> [ACTIVITY]:
From the first line of the data below, repeat each line exactly until you reach the line with "The page shows"; include that line too.

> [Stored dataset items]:
________
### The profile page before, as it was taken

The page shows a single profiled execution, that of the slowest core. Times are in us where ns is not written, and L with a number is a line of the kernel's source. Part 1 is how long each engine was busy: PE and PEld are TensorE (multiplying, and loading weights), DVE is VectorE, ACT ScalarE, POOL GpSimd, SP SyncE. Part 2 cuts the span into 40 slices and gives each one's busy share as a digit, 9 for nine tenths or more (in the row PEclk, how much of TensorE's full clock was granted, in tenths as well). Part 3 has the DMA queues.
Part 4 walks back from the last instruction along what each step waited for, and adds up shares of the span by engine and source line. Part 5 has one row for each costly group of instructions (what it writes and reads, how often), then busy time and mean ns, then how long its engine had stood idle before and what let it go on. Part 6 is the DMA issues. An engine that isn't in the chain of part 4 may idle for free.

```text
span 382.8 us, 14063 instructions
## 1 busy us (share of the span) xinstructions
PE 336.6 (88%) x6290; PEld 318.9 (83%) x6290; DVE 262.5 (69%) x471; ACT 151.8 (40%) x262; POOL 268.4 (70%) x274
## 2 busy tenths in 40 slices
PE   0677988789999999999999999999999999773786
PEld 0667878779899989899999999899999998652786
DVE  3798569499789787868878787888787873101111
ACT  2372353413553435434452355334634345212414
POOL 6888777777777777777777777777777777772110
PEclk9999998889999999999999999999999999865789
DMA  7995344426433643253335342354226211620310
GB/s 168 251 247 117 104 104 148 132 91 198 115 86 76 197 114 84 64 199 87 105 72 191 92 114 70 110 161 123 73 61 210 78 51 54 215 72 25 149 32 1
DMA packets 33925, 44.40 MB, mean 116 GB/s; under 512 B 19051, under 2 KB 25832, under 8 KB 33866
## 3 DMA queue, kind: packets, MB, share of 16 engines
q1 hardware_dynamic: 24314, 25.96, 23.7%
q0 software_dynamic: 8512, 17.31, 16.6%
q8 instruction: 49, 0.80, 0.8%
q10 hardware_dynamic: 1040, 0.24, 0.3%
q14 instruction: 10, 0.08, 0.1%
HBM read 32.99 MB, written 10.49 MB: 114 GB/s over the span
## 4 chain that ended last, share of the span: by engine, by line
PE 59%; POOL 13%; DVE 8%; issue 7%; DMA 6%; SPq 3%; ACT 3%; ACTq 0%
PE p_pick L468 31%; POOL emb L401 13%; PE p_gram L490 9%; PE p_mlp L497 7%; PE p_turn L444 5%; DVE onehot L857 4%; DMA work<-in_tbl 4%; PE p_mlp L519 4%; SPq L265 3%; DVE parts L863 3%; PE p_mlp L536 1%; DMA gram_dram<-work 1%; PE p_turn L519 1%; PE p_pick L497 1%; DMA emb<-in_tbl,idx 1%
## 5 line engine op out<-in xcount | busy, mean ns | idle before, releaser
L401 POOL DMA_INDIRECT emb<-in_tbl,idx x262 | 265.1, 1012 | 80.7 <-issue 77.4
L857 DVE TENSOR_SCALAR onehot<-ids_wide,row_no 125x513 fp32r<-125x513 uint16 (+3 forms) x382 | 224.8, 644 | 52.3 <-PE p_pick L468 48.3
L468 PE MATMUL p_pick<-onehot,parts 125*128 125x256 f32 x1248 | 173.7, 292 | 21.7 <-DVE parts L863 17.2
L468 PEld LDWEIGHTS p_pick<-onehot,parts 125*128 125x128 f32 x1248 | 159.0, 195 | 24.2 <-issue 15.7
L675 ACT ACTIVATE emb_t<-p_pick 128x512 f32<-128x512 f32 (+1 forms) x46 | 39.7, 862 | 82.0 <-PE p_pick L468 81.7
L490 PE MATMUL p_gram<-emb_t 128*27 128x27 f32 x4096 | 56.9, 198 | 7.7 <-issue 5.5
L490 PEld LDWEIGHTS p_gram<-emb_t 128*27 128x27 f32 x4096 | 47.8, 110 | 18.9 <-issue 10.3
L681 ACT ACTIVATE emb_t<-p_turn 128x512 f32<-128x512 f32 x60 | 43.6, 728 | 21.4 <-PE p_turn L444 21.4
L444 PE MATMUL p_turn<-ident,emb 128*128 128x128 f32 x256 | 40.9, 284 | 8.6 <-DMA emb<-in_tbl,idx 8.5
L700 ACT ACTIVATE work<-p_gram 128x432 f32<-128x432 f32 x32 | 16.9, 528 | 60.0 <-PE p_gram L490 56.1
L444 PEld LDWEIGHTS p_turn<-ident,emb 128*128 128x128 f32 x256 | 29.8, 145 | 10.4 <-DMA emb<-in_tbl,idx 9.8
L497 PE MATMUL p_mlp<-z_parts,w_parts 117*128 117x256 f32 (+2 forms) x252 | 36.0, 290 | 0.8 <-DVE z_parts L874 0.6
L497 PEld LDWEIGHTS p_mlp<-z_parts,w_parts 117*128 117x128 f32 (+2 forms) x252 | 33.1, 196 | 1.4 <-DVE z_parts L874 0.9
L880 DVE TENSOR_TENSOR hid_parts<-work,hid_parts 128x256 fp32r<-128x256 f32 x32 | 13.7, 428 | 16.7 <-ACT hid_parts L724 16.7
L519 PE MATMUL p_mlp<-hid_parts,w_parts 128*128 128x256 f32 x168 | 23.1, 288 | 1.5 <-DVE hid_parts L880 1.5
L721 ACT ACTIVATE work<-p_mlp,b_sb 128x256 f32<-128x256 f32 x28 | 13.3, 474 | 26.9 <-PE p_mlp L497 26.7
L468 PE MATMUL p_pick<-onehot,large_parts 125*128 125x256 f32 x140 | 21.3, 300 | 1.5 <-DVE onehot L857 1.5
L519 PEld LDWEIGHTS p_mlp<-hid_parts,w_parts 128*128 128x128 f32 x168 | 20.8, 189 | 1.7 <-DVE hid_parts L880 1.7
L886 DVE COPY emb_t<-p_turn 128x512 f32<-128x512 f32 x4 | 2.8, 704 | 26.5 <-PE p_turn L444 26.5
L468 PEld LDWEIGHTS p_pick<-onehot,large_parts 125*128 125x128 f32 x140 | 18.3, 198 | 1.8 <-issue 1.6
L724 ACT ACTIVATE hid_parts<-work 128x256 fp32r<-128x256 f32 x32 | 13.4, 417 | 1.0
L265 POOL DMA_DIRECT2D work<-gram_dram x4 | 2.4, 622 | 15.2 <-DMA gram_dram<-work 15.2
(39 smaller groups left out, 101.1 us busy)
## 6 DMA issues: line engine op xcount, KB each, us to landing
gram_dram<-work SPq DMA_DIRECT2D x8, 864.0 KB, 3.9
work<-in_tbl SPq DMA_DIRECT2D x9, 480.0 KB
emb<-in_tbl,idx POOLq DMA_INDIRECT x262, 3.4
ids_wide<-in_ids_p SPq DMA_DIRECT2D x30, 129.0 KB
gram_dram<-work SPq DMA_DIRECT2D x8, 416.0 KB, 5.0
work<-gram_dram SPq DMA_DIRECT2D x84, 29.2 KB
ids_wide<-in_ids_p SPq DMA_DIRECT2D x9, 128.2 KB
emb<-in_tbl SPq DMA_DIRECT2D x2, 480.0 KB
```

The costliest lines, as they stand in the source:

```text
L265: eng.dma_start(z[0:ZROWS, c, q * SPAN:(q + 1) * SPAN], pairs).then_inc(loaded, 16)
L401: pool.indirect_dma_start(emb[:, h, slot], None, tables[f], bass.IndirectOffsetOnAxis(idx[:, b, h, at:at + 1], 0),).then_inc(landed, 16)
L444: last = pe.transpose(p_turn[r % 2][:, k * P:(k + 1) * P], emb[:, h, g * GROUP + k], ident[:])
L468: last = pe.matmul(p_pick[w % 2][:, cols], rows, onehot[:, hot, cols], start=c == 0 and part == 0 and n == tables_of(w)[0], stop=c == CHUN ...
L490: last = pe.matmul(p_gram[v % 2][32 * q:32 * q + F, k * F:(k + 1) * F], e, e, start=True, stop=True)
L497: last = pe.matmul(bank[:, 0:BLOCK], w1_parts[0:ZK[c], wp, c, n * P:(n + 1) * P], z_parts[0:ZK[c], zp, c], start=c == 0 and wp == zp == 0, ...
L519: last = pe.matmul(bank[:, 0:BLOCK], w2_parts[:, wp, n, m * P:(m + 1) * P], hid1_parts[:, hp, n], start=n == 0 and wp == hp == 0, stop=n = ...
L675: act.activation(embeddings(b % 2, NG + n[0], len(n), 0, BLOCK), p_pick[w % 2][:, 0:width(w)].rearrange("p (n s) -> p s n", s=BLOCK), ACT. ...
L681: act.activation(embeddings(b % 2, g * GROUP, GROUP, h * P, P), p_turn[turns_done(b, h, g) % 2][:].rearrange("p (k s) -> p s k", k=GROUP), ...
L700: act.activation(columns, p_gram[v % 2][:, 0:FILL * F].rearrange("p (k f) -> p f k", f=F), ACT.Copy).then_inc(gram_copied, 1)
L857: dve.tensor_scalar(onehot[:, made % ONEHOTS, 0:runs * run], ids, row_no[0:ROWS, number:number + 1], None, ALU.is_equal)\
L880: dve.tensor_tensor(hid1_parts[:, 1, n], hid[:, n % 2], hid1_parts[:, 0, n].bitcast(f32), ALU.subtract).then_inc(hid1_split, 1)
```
________
> [EXPECTED ANSWER]:
### The profile page before, as it was taken

The page shows a single profiled execution, that of the slowest core. Times are in us where ns is not written, and L with a number is a line of the kernel's source. Part 1 is how long each engine was busy: PE and PEld are TensorE (multiplying, and loading weights), DVE is VectorE, ACT ScalarE, POOL GpSimd, SP SyncE. Part 2 cuts the span into 40 slices and gives each one's busy share as a digit, 9 for nine tenths or more (in the row PEclk, how much of TensorE's full clock was granted, in tenths as well). Part 3 has the DMA queues.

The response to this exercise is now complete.